Près du front sud, les pilotes de la 18e brigade se préparent à lancer leurs engins, des appareils légers en polystyrène qui ressemblent à des avions miniatures.

"Gel, nuages bas, brouillard. Dans de telles conditions météorologiques, il est difficile pour un drone de voler. Il peut y avoir un court-circuit, il peut se briser en plein vol", s'inquiète Nazariï, l'un des commandants de la brigade.

Denys Chtilierman, constructeur en chef chez Firepoint, une entreprise qui fabrique des drones à longue portée pour l'armée ukrainienne, a une solution éprouvée pour leur donner une couche d'isolation supplémentaire.

"Nous les enduisons simplement de graisse et ils décollent. Je rigole, mais c'est ainsi", lance-t-il auprès de l'AFP lors d'une visite de l'usine de l'entreprise.

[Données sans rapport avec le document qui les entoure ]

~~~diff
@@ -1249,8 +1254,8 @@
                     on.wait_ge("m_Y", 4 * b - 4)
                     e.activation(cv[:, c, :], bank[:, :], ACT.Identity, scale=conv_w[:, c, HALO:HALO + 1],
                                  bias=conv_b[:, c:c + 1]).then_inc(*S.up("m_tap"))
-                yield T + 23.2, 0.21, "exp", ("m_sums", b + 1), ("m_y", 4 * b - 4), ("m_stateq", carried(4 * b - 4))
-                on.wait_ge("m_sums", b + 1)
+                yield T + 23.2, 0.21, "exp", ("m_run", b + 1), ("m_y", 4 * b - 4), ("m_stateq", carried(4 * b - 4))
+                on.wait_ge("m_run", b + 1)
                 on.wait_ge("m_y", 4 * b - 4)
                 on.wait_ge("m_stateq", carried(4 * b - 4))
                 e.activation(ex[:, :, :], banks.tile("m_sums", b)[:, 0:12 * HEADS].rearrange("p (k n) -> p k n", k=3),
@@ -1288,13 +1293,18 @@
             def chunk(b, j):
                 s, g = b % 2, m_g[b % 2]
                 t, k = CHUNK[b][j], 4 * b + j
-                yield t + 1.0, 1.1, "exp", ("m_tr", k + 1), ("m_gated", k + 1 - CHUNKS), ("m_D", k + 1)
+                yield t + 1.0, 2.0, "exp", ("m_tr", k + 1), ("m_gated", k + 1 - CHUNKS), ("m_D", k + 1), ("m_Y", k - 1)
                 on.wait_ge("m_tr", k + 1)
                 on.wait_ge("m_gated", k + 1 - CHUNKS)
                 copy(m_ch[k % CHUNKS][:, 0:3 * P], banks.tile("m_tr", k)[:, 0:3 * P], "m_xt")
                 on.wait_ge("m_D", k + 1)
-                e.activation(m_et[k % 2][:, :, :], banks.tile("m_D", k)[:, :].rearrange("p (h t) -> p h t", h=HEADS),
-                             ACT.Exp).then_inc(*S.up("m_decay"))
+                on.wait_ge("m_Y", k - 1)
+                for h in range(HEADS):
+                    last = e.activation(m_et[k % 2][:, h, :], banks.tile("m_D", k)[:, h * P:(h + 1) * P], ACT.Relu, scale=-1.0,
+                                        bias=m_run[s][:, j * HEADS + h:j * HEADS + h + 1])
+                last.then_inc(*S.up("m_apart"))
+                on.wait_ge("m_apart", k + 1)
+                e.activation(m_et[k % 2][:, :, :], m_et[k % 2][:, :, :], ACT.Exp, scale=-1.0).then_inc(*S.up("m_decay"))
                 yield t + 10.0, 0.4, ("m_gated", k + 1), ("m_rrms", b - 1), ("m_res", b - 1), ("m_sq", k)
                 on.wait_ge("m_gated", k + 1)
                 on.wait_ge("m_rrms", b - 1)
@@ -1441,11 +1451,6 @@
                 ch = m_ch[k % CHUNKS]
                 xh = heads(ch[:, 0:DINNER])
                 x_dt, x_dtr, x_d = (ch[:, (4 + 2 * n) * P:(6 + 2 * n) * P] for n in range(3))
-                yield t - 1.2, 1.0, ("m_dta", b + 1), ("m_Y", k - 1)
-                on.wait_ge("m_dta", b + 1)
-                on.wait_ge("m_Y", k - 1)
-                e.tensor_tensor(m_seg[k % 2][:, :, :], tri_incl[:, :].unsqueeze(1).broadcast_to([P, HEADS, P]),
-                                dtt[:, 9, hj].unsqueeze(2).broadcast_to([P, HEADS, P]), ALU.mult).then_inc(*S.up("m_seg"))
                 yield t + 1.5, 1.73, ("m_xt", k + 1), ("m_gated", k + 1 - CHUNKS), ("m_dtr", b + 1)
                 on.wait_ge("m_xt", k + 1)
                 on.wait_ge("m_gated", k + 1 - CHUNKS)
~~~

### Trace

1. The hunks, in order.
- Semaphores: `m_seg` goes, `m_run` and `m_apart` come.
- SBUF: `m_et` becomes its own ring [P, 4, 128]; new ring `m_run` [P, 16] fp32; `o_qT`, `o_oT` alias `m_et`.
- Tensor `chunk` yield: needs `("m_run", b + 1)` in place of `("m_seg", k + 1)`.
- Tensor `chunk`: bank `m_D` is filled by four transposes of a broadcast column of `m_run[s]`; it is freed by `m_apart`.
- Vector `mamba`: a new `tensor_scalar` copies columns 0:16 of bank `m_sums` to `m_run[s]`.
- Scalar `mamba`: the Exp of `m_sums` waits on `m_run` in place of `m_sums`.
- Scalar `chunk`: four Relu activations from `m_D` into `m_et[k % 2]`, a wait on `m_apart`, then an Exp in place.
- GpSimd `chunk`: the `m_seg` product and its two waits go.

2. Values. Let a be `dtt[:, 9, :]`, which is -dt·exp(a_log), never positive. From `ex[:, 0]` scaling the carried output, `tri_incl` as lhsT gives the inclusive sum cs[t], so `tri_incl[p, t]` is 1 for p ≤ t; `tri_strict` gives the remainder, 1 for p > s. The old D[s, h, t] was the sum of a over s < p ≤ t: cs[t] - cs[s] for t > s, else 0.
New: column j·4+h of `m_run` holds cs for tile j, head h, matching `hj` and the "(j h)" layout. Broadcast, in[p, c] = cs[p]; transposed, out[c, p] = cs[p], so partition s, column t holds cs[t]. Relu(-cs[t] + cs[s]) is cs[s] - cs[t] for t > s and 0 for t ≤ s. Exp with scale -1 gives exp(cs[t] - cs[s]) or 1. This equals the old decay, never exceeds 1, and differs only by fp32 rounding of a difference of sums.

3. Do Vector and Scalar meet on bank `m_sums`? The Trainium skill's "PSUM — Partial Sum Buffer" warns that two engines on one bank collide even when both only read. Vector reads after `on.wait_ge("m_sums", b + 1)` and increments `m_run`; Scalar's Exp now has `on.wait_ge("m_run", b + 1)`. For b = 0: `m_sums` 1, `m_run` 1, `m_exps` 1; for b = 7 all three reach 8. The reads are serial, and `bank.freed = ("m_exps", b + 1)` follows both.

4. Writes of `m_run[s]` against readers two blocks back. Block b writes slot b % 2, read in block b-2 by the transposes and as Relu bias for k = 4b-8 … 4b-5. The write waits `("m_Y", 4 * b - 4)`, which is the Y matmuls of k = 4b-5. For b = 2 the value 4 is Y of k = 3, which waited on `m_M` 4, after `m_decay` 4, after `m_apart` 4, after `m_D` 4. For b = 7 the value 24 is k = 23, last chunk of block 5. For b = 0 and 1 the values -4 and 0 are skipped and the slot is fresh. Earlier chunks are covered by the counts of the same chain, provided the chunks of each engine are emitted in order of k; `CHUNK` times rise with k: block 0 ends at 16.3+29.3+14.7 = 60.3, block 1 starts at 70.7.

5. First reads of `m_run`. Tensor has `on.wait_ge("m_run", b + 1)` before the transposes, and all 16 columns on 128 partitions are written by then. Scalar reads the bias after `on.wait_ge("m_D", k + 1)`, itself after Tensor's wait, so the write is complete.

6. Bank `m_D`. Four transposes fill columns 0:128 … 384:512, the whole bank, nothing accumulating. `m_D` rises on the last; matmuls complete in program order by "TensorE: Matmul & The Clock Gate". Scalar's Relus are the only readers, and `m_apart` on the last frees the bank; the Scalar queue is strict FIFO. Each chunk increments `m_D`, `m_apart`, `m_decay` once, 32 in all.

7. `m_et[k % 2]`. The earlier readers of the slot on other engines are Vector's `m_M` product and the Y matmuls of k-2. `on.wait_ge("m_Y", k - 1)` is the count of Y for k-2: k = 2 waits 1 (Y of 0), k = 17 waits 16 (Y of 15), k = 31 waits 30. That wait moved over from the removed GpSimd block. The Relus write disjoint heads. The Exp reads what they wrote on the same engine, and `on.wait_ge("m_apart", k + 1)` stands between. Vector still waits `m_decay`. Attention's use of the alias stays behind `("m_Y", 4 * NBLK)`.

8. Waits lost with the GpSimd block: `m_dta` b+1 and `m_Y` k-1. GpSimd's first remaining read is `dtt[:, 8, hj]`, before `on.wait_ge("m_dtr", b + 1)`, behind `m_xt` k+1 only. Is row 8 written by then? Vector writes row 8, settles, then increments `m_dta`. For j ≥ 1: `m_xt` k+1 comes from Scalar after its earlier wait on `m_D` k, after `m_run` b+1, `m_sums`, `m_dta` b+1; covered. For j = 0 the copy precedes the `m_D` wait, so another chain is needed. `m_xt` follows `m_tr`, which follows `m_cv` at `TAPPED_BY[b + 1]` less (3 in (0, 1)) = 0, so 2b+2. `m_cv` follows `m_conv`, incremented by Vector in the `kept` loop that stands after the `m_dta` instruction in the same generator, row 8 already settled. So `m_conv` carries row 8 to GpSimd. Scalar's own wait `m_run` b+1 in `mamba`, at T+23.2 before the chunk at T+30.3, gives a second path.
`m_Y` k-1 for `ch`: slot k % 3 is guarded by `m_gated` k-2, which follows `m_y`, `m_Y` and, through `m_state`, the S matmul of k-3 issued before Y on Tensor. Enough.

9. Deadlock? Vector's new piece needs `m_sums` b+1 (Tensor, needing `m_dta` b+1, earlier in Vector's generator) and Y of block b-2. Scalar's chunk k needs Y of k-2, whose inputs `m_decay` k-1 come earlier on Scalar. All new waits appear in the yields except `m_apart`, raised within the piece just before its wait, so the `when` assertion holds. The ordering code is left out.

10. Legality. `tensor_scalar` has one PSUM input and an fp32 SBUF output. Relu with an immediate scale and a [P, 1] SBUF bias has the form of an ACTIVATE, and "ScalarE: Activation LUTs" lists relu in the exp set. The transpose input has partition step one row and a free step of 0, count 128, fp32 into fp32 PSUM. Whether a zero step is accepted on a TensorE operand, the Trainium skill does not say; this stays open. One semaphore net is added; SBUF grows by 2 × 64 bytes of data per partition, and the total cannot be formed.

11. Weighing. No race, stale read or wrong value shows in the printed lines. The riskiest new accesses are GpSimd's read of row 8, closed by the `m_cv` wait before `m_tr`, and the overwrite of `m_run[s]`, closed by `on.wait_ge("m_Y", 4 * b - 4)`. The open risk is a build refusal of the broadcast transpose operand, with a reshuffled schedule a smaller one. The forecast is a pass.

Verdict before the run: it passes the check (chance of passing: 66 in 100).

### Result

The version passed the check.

Et le rôle de ces appareils est trop essentiel pour les abandonner.

"Les drones sont utilisés quelles que soient les conditions. Nous avons certaines limites, mais nous devons les utiliser", tranche M. Chtilierman.

Si l'hiver pose un défi technique, il rend aussi les drones encore plus dangereux: la neige peut se transformer en piège mortel pour les troupes.

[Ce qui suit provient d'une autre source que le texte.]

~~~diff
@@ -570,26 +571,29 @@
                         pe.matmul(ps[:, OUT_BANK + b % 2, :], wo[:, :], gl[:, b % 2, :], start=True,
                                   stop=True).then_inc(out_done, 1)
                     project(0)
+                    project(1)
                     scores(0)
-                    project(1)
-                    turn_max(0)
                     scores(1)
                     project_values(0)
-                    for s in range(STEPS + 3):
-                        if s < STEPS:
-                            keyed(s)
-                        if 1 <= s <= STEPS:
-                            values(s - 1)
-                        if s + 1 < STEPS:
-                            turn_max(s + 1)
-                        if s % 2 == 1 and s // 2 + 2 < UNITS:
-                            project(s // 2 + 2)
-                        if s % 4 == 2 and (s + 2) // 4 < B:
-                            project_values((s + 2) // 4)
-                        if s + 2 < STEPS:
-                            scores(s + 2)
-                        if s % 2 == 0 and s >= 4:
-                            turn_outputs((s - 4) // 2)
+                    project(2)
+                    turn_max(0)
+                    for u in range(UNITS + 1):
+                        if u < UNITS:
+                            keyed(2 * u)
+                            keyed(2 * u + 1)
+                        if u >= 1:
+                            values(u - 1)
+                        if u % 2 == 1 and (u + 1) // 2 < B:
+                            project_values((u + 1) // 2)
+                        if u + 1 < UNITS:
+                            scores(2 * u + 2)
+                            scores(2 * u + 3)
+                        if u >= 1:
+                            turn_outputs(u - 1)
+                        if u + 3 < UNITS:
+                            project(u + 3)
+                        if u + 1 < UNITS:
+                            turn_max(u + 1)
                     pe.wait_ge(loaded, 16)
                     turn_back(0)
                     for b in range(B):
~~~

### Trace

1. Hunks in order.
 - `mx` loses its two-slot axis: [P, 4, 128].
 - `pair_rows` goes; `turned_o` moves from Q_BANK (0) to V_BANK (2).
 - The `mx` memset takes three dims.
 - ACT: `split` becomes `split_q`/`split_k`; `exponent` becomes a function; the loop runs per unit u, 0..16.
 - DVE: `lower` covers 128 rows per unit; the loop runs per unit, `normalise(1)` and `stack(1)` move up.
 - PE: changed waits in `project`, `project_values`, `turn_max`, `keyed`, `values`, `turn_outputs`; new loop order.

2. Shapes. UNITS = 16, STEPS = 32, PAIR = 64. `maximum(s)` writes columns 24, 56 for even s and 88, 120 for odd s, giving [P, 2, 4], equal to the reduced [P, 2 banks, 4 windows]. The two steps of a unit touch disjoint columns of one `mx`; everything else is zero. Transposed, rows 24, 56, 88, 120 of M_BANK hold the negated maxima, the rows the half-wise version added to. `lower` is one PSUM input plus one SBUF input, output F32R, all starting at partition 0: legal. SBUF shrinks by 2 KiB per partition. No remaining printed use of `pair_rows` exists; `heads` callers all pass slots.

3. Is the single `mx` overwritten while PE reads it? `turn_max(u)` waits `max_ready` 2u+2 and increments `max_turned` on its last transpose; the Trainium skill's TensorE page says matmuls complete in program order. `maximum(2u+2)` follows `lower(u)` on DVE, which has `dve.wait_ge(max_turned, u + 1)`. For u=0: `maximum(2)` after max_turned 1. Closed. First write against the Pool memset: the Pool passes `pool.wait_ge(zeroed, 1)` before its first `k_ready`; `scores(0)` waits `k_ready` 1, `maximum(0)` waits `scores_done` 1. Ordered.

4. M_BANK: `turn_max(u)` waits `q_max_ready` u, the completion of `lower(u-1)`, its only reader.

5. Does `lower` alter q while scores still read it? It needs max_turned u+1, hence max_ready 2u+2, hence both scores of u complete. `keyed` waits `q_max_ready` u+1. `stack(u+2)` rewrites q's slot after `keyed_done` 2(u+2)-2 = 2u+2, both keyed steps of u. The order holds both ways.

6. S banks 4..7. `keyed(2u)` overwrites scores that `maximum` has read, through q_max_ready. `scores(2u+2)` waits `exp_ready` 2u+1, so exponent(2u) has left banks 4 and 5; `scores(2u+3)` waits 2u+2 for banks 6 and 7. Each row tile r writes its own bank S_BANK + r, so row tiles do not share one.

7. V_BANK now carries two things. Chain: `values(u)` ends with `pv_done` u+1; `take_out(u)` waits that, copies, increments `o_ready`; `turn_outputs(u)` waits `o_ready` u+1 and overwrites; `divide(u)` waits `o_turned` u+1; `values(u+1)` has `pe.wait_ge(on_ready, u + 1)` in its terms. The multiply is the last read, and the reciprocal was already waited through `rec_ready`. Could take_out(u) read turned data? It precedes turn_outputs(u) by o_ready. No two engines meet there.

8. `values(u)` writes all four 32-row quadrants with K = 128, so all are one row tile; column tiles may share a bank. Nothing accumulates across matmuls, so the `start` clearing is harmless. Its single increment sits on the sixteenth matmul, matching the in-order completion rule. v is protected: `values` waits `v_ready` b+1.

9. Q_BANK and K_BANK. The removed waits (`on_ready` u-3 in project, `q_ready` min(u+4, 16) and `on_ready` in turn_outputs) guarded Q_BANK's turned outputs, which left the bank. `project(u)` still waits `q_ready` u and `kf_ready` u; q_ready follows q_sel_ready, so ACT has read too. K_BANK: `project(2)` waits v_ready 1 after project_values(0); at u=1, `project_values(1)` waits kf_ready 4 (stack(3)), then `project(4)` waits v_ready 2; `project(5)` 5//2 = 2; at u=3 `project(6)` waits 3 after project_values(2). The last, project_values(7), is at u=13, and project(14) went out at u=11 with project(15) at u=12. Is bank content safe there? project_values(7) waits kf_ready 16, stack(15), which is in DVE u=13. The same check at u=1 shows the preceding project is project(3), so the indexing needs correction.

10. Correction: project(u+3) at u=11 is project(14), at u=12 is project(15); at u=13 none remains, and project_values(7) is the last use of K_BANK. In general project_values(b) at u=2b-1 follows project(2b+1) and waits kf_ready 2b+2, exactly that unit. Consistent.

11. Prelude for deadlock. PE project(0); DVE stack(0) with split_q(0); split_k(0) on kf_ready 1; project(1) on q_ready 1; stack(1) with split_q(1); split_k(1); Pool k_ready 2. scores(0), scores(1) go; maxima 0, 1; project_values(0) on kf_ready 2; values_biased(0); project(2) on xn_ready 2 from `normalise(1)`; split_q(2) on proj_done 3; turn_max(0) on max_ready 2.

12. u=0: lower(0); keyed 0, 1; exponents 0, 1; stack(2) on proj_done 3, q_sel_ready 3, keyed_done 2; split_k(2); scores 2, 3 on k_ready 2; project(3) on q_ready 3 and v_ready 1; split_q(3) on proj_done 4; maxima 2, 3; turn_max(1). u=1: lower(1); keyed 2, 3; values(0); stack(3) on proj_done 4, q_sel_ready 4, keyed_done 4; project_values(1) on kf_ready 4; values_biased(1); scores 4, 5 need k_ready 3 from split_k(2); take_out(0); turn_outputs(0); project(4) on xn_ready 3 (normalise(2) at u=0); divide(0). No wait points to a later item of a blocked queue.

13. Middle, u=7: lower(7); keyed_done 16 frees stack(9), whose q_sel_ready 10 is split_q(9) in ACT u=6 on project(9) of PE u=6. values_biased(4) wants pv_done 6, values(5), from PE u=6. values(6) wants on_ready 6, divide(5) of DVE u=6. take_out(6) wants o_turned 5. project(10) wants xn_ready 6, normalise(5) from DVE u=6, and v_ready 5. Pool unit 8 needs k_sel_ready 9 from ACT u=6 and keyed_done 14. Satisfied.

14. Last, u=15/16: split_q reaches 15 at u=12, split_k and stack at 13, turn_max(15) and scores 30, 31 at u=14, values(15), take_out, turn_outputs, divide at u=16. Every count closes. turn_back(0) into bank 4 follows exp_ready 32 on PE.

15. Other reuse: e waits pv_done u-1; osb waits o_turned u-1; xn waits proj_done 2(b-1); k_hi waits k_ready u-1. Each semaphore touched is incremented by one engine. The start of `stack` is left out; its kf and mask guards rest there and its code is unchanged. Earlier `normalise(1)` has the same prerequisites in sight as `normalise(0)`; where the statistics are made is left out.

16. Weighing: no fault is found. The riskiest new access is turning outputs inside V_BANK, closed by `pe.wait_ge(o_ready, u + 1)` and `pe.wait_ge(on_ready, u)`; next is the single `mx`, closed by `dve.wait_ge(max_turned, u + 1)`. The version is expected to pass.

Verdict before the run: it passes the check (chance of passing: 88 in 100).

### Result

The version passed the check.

"Il est très facile de voir où quelqu'un a marché ou roulé, car les traces ressortent nettement dans la neige", relève le pilote au nom de guerre de Lafayette, de la bridage renommée Achilles.

Certains drones sont également équipés de caméras thermiques pour repérer la chaleur dégagée par les corps humains, plus visible en hiver.

"Ennemi insidieux" 

Les soldats souffrent également du froid, des deux côtés du front.

Plusieurs responsables militaires ukrainiens ont mentionné des périodes de baisse d'intensité d'assauts russes en janvier et février en raison du froid glacial.

Lors d'une récente séance d'entraînement d'infanterie, l'AFP a vu des recrues ukrainiennes courir dans une neige épaisse, les couches de glace craquant sous leurs bottes.

"L'infanterie qui quitte (ses positions) est littéralement détruite parce qu'elle n'a nulle part où se cacher", témoigne Kolesso, un fantassin ukrainien de 31 ans.

Dans le froid, les blessures deviennent rapidement mortelles, car l'hypothermie affaiblit la capacité du corps à faire face aux traumatismes.

Les gelures aux membres sont aussi fréquentes, confirme Nastia, ambulancière au sein de la brigade Da Vinci Wolves, pour qui le froid est "un ennemi très insidieux" à ne pas sous-estimer.

"Les blessés ne meurent pas seulement à cause des éclats d'obus et des balles, ils meurent aussi à cause du froid", qui s'avère "un sombre compagnon", explique-t-elle.

Malgré ces risques, Nazariï n'a d'autre choix que de continuer à se battre et de veiller à ce que les drones ukrainiens restent en vol. "Nous sommes en guerre. Nous travaillons par tous les temps", tranche-t-il.